Work out the number of lines in the listing that include the string "span". Reply with that number alone.

• • • • • • •

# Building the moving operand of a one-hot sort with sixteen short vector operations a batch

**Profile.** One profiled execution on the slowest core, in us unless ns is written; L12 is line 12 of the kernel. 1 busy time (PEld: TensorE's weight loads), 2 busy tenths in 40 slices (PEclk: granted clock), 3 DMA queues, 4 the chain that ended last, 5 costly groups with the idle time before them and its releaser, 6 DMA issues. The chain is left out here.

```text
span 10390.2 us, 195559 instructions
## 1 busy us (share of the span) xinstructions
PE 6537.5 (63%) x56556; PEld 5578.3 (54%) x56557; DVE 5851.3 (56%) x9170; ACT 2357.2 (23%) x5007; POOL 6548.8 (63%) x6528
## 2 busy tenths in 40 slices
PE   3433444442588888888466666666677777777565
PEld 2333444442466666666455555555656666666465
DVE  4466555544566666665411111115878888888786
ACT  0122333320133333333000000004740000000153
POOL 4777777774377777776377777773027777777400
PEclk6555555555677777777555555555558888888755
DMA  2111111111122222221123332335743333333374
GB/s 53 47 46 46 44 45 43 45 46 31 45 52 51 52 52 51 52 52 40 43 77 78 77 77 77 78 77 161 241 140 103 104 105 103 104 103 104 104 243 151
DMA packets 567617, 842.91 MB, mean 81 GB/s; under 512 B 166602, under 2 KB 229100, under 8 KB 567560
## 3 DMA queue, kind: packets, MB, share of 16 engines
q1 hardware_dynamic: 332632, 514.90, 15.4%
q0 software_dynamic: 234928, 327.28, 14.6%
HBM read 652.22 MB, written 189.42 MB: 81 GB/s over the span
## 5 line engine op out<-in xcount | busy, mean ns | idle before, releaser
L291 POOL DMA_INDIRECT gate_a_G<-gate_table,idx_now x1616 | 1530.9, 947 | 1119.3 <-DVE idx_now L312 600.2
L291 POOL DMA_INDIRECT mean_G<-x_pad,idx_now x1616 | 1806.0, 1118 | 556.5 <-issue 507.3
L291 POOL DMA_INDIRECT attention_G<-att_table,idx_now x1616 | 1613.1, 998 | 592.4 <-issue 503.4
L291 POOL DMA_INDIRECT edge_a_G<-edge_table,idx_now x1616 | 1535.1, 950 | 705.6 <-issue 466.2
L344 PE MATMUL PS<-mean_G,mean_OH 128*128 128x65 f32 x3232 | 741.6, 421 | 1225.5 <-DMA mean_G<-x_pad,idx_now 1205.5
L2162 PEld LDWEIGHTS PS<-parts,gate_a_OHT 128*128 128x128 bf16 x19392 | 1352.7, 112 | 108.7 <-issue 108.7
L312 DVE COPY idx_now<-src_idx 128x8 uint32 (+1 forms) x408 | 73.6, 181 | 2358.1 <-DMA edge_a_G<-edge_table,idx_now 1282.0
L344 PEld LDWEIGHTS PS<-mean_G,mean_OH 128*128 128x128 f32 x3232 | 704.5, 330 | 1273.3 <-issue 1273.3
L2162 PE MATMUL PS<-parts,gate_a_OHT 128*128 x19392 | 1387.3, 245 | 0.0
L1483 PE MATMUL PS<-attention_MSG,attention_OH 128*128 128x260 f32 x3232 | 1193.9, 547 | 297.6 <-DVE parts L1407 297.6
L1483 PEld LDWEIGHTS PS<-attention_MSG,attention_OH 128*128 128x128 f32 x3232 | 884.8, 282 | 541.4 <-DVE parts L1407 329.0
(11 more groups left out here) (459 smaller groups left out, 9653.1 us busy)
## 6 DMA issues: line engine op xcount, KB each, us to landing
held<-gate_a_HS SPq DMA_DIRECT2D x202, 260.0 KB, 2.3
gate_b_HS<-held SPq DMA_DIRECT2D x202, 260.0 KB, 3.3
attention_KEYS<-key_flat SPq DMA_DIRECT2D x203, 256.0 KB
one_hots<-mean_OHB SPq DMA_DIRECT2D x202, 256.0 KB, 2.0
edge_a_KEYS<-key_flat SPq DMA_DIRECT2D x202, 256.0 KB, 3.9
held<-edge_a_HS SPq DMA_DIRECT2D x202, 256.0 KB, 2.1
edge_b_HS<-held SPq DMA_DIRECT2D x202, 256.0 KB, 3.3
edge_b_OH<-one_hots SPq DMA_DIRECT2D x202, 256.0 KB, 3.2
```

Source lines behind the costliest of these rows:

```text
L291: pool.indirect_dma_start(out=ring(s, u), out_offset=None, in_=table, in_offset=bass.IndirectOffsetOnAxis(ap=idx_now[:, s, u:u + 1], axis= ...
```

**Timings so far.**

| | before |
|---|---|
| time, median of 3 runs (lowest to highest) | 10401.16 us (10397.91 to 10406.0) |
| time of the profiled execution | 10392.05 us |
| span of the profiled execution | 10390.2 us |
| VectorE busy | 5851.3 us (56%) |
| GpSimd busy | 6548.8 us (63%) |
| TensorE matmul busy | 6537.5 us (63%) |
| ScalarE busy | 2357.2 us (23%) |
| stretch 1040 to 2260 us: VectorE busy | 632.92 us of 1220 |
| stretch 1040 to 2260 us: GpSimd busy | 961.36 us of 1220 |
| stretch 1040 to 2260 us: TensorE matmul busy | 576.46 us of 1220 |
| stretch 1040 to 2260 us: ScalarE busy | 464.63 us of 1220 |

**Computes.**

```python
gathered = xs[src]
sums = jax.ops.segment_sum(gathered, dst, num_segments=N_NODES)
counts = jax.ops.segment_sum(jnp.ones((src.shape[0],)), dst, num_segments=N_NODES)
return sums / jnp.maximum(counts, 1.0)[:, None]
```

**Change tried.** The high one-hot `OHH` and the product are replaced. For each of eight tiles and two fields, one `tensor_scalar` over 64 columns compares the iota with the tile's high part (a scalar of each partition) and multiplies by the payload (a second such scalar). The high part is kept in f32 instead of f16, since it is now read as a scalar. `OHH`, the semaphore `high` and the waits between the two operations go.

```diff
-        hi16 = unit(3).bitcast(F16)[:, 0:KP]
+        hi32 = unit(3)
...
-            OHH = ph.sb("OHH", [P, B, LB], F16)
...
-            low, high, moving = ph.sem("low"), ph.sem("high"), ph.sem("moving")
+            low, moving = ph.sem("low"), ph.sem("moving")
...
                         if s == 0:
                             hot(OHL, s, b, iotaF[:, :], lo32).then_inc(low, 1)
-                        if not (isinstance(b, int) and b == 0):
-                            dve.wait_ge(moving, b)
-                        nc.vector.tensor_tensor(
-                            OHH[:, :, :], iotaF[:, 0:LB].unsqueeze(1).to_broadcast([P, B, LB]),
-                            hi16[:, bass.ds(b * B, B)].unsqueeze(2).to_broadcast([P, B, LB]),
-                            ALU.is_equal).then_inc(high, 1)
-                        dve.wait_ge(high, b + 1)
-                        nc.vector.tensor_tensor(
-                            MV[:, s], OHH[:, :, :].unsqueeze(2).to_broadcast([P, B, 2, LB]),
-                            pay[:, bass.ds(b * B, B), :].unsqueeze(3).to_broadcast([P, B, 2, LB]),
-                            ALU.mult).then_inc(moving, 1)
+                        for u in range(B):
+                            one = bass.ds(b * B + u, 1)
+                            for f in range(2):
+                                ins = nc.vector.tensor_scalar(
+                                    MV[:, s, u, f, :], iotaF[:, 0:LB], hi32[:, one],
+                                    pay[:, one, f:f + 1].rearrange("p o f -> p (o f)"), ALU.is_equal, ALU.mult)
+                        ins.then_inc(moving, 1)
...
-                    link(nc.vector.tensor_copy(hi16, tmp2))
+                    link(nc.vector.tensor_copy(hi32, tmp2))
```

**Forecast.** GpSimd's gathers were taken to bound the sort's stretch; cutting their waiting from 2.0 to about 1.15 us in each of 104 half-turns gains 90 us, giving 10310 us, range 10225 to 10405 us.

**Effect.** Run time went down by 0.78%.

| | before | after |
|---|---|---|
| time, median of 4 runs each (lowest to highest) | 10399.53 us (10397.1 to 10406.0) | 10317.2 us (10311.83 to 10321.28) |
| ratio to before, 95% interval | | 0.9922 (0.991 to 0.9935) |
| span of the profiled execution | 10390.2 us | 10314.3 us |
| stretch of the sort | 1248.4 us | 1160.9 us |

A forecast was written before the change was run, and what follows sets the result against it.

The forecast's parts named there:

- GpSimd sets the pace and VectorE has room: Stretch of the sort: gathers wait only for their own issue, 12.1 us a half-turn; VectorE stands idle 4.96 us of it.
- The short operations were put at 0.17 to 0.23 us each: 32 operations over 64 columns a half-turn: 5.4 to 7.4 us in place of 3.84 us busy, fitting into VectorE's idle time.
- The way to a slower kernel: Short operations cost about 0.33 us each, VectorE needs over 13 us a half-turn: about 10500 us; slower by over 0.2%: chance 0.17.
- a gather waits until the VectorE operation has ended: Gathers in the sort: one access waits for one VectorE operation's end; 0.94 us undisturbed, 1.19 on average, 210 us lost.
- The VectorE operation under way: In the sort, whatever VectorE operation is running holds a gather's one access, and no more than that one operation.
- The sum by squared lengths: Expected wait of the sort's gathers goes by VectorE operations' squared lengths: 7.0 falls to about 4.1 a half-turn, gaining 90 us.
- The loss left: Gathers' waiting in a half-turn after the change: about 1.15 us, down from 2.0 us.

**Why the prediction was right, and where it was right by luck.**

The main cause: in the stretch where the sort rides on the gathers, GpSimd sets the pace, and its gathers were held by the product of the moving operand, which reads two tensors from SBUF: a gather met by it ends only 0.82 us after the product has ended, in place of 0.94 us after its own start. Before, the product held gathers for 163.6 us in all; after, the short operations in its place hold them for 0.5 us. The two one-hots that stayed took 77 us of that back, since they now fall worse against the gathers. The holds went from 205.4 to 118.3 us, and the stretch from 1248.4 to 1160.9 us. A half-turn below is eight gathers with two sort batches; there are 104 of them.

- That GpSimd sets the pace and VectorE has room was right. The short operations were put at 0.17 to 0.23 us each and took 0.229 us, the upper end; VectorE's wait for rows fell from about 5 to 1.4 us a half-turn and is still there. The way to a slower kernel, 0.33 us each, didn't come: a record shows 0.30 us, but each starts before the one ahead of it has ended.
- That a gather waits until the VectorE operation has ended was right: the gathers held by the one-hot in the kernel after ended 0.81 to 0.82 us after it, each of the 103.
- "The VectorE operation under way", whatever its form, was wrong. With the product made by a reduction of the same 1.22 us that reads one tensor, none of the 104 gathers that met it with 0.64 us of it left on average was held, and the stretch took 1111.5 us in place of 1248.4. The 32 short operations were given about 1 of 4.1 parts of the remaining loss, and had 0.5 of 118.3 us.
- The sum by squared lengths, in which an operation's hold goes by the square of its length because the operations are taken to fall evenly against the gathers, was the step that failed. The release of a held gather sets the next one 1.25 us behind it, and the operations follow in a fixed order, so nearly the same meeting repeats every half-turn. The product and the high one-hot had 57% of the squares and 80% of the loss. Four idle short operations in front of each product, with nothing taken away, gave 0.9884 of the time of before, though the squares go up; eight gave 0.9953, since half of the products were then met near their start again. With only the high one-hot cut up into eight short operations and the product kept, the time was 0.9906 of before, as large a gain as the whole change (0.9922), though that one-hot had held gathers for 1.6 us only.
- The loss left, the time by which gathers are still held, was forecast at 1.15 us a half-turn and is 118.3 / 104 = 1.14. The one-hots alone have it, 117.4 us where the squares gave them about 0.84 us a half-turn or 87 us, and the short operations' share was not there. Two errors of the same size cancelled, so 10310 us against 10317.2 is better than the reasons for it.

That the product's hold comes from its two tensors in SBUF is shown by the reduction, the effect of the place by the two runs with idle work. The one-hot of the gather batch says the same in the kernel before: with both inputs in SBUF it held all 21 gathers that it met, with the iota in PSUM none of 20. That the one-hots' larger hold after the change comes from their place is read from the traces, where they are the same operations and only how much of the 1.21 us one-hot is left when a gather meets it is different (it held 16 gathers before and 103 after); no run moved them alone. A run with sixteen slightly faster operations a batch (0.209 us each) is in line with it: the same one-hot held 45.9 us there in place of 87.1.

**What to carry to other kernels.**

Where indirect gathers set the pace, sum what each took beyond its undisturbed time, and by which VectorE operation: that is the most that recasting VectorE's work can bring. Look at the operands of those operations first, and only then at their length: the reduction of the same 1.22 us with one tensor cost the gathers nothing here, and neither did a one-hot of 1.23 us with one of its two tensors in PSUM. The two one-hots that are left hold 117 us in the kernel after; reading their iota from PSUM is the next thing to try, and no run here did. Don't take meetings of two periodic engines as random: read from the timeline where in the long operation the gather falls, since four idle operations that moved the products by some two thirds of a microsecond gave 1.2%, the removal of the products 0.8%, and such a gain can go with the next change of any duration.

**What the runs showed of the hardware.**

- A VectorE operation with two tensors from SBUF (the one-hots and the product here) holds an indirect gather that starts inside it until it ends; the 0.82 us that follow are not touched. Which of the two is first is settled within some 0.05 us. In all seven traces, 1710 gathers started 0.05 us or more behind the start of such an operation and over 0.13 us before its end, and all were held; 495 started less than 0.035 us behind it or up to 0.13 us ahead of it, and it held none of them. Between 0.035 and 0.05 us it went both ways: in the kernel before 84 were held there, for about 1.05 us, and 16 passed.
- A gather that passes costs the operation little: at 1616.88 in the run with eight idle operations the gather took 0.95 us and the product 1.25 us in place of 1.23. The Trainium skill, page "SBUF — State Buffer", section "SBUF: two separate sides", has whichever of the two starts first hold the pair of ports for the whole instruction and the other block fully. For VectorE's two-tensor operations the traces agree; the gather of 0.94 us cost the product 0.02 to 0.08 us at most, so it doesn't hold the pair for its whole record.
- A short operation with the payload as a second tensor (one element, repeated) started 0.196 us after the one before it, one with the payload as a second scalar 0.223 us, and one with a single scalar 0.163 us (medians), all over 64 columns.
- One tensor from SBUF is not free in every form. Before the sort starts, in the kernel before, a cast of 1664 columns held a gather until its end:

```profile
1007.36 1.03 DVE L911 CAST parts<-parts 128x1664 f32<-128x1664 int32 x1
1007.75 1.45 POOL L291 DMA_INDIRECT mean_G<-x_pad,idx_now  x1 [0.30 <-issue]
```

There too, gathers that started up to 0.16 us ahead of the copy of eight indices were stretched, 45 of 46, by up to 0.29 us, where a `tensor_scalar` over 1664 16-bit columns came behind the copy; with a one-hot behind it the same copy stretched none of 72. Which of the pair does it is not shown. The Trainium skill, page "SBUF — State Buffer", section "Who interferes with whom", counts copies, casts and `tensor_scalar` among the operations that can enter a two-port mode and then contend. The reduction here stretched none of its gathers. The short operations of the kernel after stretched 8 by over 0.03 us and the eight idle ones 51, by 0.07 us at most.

• • • • • • •

Answer to the problem: 5